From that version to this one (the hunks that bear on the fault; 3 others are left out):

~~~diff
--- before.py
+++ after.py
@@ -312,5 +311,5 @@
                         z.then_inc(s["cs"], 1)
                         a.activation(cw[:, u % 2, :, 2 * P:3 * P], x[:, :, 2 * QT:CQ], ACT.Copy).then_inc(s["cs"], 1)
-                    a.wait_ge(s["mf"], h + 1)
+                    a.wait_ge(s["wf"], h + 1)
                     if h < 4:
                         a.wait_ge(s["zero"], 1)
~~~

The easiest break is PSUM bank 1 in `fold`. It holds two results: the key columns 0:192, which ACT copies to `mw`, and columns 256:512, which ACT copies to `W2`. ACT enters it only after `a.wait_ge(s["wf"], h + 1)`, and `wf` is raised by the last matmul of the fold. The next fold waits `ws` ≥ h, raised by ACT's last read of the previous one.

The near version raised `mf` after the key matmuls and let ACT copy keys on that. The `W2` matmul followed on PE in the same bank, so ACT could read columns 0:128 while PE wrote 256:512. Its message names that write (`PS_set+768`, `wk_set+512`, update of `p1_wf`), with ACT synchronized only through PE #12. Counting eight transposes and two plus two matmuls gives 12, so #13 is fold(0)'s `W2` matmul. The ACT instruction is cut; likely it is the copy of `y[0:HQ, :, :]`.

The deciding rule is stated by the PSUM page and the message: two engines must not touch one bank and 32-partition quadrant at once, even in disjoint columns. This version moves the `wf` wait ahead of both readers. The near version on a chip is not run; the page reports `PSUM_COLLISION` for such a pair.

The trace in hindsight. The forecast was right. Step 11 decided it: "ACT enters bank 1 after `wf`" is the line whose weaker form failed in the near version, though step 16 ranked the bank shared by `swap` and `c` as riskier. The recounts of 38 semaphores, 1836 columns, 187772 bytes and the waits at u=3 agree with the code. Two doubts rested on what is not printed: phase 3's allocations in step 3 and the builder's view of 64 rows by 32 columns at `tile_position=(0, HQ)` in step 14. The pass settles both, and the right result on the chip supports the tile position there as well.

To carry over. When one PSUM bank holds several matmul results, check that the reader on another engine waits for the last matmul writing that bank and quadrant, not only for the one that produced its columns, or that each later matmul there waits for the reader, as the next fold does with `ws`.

┄┄┄┄┄┄

In the listing above, locate the line with "--- before.py" and the line with "The easiest break", then extract exactly those lines and every line between them, and nothing more.

--- before.py
+++ after.py
@@ -312,5 +311,5 @@
                         z.then_inc(s["cs"], 1)
                         a.activation(cw[:, u % 2, :, 2 * P:3 * P], x[:, :, 2 * QT:CQ], ACT.Copy).then_inc(s["cs"], 1)
-                    a.wait_ge(s["mf"], h + 1)
+                    a.wait_ge(s["wf"], h + 1)
                     if h < 4:
                         a.wait_ge(s["zero"], 1)
~~~

The easiest break is PSUM bank 1 in `fold`. It holds two results: the key columns 0:192, which ACT copies to `mw`, and columns 256:512, which ACT copies to `W2`. ACT enters it only after `a.wait_ge(s["wf"], h + 1)`, and `wf` is raised by the last matmul of the fold. The next fold waits `ws` ≥ h, raised by ACT's last read of the previous one.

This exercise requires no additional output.